§ **DESCRIPTION OF THE TASK**: From the listing below, how many lines hold the word "normalize"? Write only the number.

§ **SUPPLIED RECORDS**:

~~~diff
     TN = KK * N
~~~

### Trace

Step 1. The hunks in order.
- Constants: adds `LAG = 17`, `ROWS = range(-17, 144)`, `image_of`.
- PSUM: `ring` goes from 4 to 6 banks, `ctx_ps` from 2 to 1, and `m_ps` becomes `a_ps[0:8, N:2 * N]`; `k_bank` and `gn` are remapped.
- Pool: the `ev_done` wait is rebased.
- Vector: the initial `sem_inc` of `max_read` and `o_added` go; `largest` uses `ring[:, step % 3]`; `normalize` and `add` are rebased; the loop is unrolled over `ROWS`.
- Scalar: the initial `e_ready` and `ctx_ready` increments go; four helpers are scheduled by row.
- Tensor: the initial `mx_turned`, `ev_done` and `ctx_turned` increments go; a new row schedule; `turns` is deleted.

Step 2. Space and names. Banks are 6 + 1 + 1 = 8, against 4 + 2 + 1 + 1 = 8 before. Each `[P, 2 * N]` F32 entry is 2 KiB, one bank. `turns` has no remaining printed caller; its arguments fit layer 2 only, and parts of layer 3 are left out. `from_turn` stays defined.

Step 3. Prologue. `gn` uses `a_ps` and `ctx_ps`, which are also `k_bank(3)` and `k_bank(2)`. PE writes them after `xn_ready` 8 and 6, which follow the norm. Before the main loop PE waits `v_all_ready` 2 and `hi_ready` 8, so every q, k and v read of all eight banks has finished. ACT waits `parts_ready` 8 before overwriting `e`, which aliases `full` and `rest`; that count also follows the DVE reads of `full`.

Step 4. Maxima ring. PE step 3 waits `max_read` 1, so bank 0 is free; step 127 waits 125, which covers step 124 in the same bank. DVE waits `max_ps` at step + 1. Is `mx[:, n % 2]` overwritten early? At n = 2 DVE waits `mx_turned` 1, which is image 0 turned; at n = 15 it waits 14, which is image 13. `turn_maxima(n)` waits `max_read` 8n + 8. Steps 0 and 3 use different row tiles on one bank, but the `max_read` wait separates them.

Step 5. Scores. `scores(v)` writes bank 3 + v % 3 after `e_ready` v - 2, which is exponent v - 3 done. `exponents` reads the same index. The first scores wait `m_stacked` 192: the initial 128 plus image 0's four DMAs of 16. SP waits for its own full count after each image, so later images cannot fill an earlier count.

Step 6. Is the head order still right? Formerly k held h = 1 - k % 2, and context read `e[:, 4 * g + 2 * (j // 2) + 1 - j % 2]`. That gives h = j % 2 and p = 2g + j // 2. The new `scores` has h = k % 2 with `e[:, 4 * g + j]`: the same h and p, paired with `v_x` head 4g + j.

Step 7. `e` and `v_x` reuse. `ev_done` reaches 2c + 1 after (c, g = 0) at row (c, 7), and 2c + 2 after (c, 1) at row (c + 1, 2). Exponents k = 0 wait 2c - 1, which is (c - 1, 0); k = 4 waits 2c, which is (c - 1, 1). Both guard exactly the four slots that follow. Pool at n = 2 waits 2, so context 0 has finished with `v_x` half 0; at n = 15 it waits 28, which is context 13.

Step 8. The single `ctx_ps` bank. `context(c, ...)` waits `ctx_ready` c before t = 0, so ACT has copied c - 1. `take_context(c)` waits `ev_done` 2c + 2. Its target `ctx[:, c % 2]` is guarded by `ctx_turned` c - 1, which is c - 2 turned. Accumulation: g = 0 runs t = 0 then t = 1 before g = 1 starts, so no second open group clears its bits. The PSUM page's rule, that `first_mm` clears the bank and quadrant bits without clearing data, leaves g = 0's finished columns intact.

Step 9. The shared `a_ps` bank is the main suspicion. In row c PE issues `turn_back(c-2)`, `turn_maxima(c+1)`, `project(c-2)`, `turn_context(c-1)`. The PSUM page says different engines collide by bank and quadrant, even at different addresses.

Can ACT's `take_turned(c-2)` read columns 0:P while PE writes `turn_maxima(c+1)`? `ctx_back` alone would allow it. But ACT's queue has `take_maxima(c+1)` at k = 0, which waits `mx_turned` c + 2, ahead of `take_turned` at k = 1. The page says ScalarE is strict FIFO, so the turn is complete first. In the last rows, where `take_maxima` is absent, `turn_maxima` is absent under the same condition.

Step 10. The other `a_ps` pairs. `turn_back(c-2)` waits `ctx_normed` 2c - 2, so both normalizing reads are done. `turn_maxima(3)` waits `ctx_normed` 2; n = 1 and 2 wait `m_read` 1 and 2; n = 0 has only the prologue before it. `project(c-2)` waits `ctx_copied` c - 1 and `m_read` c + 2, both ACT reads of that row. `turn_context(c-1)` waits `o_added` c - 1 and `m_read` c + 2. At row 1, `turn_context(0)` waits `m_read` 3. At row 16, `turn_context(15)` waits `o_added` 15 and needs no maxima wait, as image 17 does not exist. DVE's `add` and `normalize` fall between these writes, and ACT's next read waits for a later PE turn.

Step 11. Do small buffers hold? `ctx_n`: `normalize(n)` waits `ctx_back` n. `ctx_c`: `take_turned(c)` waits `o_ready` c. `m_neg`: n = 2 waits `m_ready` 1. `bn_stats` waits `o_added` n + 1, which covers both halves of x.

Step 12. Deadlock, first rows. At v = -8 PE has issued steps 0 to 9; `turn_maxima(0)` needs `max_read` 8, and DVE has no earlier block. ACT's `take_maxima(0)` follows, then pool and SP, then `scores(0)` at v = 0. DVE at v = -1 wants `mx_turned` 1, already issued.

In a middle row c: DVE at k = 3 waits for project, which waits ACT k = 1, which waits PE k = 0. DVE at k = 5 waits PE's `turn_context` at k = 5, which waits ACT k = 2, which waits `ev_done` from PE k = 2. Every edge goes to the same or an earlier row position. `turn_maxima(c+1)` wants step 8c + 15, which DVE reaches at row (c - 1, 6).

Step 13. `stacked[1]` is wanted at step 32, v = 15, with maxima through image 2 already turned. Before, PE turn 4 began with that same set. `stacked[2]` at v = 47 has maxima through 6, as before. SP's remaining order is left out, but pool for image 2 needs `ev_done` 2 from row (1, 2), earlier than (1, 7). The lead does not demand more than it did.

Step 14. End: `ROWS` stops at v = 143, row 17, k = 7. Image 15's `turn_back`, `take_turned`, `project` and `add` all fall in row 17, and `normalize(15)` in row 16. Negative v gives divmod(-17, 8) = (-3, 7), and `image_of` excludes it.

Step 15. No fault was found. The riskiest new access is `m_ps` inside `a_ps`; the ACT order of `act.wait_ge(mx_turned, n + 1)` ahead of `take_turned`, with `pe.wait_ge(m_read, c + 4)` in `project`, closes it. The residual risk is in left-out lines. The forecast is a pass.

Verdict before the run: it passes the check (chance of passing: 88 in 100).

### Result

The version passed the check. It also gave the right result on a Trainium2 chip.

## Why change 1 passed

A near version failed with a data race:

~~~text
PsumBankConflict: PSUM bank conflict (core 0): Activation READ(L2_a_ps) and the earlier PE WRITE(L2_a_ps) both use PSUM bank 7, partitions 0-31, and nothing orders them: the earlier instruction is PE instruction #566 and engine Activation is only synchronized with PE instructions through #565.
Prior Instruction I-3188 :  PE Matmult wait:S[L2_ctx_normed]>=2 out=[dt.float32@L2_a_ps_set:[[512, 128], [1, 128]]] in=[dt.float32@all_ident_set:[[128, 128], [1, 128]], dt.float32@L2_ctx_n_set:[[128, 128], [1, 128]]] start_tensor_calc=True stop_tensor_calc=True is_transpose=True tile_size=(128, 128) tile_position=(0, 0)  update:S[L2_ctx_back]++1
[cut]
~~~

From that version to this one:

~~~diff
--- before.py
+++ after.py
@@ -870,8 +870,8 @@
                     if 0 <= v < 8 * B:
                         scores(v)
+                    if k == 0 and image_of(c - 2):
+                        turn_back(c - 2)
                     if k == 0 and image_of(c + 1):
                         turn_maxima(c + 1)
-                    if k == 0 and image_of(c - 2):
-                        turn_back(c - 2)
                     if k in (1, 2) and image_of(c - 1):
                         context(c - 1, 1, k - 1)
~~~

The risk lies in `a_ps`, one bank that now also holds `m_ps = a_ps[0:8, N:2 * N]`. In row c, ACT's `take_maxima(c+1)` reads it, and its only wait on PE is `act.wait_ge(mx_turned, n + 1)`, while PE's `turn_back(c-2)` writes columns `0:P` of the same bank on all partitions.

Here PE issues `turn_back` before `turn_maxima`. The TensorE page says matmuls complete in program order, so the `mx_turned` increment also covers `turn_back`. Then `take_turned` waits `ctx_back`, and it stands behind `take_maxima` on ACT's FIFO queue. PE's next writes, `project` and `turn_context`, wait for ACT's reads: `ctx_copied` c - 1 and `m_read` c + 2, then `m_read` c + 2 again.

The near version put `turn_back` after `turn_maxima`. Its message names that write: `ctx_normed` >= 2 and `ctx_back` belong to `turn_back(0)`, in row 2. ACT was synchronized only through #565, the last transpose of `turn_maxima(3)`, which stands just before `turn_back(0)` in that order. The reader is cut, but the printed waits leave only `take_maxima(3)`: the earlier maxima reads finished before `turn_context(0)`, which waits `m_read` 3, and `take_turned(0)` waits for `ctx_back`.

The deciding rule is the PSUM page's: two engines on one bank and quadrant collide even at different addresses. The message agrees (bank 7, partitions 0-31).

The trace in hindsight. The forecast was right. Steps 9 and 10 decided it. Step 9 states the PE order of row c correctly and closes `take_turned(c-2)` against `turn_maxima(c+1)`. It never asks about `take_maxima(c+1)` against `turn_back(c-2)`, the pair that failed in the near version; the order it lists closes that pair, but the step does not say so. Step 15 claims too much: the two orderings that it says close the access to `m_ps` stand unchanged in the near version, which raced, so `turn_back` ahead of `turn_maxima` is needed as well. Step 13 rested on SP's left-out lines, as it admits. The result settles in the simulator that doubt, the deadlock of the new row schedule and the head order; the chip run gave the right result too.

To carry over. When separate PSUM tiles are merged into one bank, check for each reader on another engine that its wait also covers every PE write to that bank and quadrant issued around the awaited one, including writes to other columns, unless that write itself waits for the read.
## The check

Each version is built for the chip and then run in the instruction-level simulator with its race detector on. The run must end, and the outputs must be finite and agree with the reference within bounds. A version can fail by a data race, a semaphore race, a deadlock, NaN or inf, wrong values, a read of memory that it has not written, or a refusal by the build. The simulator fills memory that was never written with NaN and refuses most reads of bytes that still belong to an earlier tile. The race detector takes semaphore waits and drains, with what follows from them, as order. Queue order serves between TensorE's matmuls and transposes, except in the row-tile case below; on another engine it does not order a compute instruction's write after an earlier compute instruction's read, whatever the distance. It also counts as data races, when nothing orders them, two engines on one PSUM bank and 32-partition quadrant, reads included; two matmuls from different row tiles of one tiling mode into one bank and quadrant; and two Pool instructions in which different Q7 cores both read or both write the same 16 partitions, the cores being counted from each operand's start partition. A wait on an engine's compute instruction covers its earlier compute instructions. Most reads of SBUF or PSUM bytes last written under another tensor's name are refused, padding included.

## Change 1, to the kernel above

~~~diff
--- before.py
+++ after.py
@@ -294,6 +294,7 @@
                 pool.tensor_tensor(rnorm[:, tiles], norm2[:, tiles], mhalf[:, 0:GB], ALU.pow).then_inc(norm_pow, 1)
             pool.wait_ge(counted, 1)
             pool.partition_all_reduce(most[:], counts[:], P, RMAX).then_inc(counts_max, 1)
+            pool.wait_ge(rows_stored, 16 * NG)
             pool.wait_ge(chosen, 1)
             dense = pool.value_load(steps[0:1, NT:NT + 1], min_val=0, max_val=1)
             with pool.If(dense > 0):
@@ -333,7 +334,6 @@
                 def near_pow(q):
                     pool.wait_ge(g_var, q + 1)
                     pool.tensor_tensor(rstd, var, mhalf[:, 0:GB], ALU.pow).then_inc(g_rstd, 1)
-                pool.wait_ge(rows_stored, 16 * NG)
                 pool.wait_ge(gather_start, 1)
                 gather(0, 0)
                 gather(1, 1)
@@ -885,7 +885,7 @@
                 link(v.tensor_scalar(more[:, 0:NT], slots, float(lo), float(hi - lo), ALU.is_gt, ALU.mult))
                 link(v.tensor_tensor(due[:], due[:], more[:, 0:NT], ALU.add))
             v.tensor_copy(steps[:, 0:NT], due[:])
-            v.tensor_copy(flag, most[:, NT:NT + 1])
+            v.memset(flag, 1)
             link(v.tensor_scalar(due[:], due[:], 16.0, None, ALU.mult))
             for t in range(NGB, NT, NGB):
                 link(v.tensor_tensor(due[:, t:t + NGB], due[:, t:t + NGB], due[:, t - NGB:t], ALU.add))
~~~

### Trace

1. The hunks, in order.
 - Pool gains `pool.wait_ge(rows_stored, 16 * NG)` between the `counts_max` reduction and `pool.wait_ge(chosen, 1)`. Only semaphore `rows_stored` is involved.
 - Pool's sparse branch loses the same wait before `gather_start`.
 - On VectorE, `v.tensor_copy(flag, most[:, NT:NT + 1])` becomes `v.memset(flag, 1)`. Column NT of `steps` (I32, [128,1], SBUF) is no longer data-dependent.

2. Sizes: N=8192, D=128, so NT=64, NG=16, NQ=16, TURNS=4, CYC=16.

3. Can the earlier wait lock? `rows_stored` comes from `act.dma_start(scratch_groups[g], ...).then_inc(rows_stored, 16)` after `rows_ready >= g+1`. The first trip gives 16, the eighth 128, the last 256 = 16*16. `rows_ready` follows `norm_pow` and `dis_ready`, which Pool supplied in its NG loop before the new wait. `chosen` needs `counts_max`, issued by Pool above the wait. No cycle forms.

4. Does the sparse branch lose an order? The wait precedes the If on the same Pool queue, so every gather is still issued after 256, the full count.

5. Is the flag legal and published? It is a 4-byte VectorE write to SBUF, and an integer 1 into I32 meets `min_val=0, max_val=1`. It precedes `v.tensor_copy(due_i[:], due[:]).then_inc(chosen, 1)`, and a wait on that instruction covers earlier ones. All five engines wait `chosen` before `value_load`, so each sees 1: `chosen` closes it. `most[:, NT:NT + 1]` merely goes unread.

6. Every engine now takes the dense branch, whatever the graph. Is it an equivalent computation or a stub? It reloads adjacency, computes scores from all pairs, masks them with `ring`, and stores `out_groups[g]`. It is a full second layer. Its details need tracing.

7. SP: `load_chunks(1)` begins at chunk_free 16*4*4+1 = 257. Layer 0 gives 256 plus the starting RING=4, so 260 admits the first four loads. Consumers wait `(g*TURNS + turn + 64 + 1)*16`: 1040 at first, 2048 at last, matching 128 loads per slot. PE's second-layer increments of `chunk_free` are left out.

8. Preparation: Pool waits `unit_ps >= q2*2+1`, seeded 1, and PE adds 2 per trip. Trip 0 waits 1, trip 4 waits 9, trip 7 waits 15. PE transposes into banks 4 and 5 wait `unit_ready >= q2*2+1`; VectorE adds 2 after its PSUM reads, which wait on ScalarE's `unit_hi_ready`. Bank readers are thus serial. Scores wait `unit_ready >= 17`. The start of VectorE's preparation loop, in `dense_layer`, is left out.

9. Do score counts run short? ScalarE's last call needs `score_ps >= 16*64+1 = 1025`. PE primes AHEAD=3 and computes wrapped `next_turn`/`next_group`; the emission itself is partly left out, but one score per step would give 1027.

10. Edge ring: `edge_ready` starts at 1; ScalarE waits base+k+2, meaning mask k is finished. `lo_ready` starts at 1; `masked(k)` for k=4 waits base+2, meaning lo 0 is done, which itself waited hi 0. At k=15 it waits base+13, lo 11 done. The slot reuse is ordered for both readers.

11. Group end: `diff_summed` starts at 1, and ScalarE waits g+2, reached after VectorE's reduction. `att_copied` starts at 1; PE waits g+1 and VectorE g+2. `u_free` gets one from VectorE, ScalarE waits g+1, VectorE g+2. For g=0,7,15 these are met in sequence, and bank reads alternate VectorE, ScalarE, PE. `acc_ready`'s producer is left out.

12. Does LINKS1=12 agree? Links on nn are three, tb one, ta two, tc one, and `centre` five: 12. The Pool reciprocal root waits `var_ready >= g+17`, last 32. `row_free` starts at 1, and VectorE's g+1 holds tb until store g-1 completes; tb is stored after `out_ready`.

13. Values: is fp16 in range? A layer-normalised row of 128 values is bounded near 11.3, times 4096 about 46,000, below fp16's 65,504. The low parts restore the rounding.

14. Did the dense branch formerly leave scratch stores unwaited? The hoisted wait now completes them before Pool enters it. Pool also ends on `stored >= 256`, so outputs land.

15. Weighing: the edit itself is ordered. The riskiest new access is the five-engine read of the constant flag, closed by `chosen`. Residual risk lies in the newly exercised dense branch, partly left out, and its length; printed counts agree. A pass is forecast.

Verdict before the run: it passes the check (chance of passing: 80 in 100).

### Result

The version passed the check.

§ **ANSWER SECTION**: 4